66 プレゼント
「リーシャ、君は少々自分の侍女を振り回し過ぎではないか?」
「旦那様には言われたくないですね」
隣でずっと黙って座っていたシエル様が大きく頷いてますよ? 従者を振り回しているのは旦那様だって同じじゃないですか。
公爵家の馬車は大きいから四、五人くらいなら余裕で乗ることが出来る。主人と使用人は別れて馬車に乗ることも多いけど、わたしは一緒の方が暇しないし旦那様も気にしないみたいだから自然と一緒に移動していた。
「同じ言葉を返そう」
「…………」
結構ですけど。わたしが旦那様に言うってことは同じように返されるんだろうなとは思ってましたけど、黒い笑顔のおまけはいらないです! お得どころか大損ですので。
あなたを慕っているご令嬢やご夫人なら、その黒い笑顔でも喜ばれるんじゃないですか? ……って、直接本人に言えたら良いんですけど、応酬が怖いのでやめておきます。
「とにかく、リーシャかリジー、どちらでも良いから熱が出ている時は一言私に報告するように」
「……分かりました。ではわたしからも一つ、旦那様にお願いしてもよろしいでしょうか?」
「言ってみろ」
「わたしをからかうのと、嫌味や皮肉をプレゼントしてくるのはやめてほしいんですよね。あと腹黒さが滲み出ている黒い笑み。後者の方が頻度は高いでしょうか……? どちらにしても、いつか恨みの感情が溜まった時に寝込みを襲ってしまいそうで」
ふふ、とにっこり笑って言ってみる。これくらいならギリギリセーフなのでは……?
「それは無理な相談だな。それはそうと奥様? ちょうど新しいプレゼントを用意していたところだ。
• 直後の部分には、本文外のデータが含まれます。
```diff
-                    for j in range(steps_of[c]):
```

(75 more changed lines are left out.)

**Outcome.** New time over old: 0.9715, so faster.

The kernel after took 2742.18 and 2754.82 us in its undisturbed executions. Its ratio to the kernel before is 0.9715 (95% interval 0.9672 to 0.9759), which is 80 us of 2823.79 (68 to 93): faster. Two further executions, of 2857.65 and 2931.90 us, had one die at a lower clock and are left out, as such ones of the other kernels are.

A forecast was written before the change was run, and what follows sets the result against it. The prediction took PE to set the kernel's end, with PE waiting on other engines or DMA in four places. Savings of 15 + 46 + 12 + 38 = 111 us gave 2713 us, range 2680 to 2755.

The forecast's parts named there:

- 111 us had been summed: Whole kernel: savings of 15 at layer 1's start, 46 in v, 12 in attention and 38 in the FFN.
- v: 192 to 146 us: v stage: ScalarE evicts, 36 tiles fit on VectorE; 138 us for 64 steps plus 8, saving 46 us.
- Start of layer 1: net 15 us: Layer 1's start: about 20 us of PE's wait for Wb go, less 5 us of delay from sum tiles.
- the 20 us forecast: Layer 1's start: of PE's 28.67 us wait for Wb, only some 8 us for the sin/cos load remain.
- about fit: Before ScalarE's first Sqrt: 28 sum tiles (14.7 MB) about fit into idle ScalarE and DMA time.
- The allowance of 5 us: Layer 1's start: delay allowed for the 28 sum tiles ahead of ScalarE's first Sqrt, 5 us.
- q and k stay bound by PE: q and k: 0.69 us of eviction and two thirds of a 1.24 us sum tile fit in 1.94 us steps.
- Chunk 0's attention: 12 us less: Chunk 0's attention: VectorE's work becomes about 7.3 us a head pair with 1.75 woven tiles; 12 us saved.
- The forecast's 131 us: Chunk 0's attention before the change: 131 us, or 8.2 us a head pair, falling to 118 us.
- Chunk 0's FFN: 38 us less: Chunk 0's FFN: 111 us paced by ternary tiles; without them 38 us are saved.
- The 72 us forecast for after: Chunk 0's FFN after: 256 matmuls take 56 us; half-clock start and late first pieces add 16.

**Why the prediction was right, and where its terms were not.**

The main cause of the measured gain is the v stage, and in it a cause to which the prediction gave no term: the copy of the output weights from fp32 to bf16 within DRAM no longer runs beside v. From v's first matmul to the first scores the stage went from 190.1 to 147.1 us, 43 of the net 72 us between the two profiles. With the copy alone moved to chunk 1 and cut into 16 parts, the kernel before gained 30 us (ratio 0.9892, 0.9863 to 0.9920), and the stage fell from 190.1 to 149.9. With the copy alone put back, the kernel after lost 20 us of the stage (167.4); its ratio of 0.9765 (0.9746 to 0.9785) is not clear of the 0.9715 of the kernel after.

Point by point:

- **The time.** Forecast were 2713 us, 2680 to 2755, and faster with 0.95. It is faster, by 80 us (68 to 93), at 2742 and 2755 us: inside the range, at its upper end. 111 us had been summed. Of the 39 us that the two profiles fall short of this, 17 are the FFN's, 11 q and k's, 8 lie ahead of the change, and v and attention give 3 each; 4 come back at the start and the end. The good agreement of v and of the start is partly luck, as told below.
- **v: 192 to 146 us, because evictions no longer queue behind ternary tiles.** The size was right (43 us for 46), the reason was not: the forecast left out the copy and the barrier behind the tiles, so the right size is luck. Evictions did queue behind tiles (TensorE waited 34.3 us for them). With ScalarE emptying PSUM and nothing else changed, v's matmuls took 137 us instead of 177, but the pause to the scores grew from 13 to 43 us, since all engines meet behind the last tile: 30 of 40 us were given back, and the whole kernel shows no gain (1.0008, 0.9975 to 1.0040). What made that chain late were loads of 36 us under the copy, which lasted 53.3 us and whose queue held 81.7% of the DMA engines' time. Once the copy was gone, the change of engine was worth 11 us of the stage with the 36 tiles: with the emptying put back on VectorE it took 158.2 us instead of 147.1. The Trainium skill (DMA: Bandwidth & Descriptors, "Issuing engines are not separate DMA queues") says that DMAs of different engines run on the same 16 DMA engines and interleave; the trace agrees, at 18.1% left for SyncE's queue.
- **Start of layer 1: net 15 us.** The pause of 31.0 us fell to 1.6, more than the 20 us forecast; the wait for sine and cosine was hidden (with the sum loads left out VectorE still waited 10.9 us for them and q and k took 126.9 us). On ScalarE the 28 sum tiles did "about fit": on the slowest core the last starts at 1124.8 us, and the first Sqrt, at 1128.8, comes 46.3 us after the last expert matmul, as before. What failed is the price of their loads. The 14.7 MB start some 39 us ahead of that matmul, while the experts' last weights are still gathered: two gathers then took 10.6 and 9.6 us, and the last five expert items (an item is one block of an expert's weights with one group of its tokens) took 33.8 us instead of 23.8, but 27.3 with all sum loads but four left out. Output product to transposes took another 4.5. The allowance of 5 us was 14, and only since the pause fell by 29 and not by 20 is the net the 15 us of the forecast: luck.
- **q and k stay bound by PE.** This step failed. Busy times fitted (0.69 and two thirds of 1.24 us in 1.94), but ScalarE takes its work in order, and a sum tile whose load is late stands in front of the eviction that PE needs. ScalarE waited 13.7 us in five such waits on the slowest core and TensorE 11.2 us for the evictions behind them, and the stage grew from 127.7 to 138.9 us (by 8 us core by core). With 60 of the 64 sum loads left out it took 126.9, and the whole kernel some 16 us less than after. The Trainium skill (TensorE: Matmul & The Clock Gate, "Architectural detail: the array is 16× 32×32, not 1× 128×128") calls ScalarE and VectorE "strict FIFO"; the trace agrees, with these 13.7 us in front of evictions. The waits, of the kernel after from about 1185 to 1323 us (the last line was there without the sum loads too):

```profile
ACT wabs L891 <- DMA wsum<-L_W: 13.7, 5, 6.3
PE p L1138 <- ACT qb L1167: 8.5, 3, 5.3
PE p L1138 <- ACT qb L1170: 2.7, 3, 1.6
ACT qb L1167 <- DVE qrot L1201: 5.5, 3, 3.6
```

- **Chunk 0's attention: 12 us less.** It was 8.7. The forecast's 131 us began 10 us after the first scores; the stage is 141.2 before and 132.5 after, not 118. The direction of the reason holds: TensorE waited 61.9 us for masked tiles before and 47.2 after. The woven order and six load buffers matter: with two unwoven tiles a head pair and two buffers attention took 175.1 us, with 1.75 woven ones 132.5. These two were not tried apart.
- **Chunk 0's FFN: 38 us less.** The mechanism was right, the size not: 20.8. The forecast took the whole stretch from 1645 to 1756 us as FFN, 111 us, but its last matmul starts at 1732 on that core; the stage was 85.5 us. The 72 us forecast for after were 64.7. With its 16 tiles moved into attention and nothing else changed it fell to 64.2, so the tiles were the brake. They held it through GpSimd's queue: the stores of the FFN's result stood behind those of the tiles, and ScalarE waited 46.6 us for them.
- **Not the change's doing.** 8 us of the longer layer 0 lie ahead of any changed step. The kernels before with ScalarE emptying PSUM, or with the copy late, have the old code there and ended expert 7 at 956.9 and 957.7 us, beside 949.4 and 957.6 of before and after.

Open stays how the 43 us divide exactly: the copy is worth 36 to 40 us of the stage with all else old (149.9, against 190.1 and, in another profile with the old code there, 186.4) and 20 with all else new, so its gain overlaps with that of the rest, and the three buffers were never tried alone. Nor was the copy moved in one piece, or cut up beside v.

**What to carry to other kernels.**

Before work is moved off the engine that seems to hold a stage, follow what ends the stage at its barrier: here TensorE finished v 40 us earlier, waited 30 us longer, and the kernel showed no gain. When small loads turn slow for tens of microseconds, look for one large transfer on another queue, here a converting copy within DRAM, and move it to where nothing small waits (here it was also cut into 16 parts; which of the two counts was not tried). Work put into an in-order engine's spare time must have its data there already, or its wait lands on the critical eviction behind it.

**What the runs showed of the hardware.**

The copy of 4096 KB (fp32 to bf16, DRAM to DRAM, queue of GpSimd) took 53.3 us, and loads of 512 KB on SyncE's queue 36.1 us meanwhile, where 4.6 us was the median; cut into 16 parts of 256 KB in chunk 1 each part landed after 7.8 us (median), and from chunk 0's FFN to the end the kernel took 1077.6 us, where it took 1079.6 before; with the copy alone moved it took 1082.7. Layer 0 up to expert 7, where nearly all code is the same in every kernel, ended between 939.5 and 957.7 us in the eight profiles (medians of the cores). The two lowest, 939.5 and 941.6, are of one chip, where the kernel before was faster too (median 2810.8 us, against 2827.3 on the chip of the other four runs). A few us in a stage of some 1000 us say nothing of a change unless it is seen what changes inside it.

シエル」
セーフではなかった! しっかりドス黒い笑顔をいただいてしまったのに、新しいプレゼントってなに!? 嫌な予感しかしないのでいらないですよ。結構です。心の底から遠慮致しますわ。
「はい。リーシャ様には使用人の入れ替えを行っていただきます。数人の使用人が解雇されたことはご存知だと思いますので、次にフェルリア公爵家で働く使用人の選別をしてください」
「質問ですが、優秀な人に心当たりがあるとおっしゃっていませんでしたか? 旦那様」
「ああ。だが君への態度が悪いという理由で解雇になったのだから、君が望む者を雇いたいと思ってな。公爵夫人としての最初の仕事だと考えてほしい。全責任は君に渡すのでできる限り君に選んでもらいたい。どうしても相応しい人間が思い当たらないようならそれで良い。私が考えていた人物を雇おう。だが伯爵家と公爵家では雇用形態も違う。新たなことに挑戦することも大事だろう?」
思ったより良心的なプレゼントだった。たしかに最初の契約で公爵夫人に見合った振る舞いをすると決めてある。最低限しなければならない仕事もあるだろうと思っていた。もちろん、ロード以外の仕事なんてしなくて良いのなら絶対にしないんだけど。いや、しなければならなくてもできるだけサボりた……遠慮したいけど。